150. The method according to any one of claims 85 to 149, wherein the pharmaceutical composition further comprises a buffering agent.

151. The method according to claim 150, wherein the buffering agent is selected from histidine, succinate, tromethamine, sodium phosphate, sodium acetate, and sodium citrate.

152. The method according to claim 150 or 151, wherein the buffering agent comprises histidine.

153. The method according to any one of claims 85 to 152, wherein the pharmaceutical composition comprises at least about 5 mM to at least about 100 mM of histidine.

154. The method according to any one of claims 85 to 153, wherein the pharmaceutical composition comprises about 20 mM histidine.

155. The method according to any one of claims 85 to 154, wherein the pharmaceutical composition further comprises a surfactant.

156. The method according to claim 155, wherein the surfactant is selected from the group consisting of polysorbate 20, polysorbate 80, and poloxamer 188.

157. The method according to claim 155 or 156, wherein the surfactant comprises polysorbate 80.

158. The method according to any one of claims 85 to 157, wherein the pharmaceutical composition comprises at least about 0.01% w / v to at least about 0.1% w / v of polysorbate 80.

159. The method according to any one of claims 85 to 158, wherein the pharmaceutical composition comprises about 0.05% w / v of polysorbate 80.

160. Pharmaceutical compositions, (a) Approximately 150 mg / mL of anti-PD-1 antibody; (b) Histidine at approximately 20 mM; (c) Sucrose at approximately 250 mM; (d) Polysorbate 80 at approximately 0.05% w / v; (e) about 50 μM pentetate; and (f) Approximately 5 mM methionine The method according to any one of claims 85 to 114, 119 to 122, and 124 to 159, including

161. Pharmaceutical compositions, (a) Approximately 120 mg / mL of anti-PD-1 antibody; (b) Histidine at approximately 20 mM; (c) Sucrose at approximately 250 mM; (d) Polysorbate 80 at approximately 0.05% w / v; (e) about 50 μM pentetate; and (f) Approximately 5 mM methionine The method according to any one of claims 85 to 114, 119 to 122, and 124 to 159, including

162. The method according to any one of claims 85 to 161, wherein the pharmaceutical composition has a pH of about 5.2 to about 6.

8.

163. The method according to any one of claims 85 to 162, wherein the pharmaceutical composition has a pH of about 6.

0.

164. A pharmaceutical composition for use in the method according to any one of claims 85 to 163.

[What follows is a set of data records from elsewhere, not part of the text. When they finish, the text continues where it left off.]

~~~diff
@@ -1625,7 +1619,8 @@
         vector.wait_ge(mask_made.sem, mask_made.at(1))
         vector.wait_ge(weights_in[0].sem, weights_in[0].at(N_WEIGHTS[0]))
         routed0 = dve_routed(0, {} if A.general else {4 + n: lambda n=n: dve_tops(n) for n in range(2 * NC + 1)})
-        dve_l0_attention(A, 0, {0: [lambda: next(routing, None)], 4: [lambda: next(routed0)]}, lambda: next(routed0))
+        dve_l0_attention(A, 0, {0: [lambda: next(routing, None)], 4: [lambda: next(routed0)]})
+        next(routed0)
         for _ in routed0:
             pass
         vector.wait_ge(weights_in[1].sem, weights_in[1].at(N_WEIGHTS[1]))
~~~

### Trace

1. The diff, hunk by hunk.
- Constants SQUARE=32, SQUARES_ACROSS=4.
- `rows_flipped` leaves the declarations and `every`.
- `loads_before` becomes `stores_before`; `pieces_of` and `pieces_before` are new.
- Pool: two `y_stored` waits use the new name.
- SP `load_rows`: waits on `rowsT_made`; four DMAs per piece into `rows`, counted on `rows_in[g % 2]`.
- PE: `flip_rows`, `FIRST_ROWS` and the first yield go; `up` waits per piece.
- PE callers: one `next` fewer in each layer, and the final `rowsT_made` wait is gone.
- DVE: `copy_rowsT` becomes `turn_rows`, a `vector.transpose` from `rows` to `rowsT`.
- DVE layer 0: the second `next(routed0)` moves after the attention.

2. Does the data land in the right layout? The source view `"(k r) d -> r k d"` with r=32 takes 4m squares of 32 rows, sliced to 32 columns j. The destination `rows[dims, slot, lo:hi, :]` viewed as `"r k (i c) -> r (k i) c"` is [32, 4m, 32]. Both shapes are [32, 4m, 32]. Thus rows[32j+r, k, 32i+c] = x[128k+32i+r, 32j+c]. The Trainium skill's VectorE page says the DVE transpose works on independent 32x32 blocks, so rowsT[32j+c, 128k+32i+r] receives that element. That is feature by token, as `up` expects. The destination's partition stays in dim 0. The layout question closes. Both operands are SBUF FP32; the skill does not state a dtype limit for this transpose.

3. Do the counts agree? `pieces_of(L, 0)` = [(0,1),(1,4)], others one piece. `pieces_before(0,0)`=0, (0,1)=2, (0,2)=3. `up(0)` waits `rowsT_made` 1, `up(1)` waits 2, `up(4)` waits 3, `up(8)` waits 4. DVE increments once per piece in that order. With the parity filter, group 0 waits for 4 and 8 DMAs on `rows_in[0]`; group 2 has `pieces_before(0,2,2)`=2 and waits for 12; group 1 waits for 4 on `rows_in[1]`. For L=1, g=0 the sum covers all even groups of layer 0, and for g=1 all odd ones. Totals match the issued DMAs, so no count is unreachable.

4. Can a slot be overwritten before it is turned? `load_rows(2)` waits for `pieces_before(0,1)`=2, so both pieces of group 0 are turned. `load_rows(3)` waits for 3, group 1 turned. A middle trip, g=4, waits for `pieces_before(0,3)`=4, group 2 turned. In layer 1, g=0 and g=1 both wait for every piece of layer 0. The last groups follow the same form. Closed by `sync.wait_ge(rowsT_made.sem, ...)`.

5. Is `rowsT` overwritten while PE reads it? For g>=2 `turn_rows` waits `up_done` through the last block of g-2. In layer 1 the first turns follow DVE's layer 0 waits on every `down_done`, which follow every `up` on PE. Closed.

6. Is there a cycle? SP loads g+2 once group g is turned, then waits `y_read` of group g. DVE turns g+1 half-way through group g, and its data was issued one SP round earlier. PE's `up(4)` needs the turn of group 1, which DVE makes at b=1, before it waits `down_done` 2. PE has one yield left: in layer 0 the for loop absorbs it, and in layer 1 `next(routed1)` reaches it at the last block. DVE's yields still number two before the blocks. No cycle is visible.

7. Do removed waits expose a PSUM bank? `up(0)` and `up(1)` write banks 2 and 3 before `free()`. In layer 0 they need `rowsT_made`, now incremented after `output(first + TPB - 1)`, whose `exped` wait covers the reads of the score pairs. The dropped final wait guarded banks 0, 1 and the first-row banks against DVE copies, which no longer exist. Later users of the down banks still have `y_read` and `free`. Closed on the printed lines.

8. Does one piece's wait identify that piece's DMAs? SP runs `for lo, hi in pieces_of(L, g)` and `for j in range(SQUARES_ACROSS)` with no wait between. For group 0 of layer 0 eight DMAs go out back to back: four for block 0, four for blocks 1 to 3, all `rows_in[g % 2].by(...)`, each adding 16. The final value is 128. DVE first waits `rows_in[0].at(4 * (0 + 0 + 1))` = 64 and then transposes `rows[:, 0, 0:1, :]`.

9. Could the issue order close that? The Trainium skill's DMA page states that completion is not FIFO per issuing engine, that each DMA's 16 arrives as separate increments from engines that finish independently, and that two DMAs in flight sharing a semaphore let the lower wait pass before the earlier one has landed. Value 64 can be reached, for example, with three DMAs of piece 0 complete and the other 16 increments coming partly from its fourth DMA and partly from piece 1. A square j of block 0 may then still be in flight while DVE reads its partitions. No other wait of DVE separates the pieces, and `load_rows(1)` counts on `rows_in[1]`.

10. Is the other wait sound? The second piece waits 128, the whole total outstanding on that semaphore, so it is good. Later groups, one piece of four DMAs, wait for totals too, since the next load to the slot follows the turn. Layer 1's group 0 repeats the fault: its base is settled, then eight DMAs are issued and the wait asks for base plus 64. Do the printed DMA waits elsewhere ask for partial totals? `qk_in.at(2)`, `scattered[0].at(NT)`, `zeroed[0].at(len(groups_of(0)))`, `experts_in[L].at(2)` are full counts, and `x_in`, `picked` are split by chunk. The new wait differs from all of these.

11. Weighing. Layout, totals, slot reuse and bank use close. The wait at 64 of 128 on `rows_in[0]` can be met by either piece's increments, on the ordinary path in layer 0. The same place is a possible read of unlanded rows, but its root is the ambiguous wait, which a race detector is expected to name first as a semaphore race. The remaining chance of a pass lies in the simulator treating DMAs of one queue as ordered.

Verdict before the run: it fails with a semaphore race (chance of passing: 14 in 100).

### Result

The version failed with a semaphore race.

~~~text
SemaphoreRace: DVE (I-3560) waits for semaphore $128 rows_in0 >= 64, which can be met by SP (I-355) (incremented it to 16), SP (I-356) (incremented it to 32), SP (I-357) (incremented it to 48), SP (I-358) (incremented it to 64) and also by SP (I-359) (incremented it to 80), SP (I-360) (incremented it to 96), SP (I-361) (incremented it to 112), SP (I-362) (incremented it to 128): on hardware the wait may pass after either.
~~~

165. (a) Approximately 150 mg / mL of anti-PD-1 antibody; (b) Histidine at approximately 20 mM; (c) Sucrose at approximately 250 mM; (d) Polysorbate 80 at approximately 0.05% w / v; (e) about 50 μM pentetate; and (f) Approximately 5 mM methionine Unit dose, including the unit dose.

166. An automatic syringe comprising the unit dose described in claim 165.

167. A wearable device comprising the unit dose described in claim 165.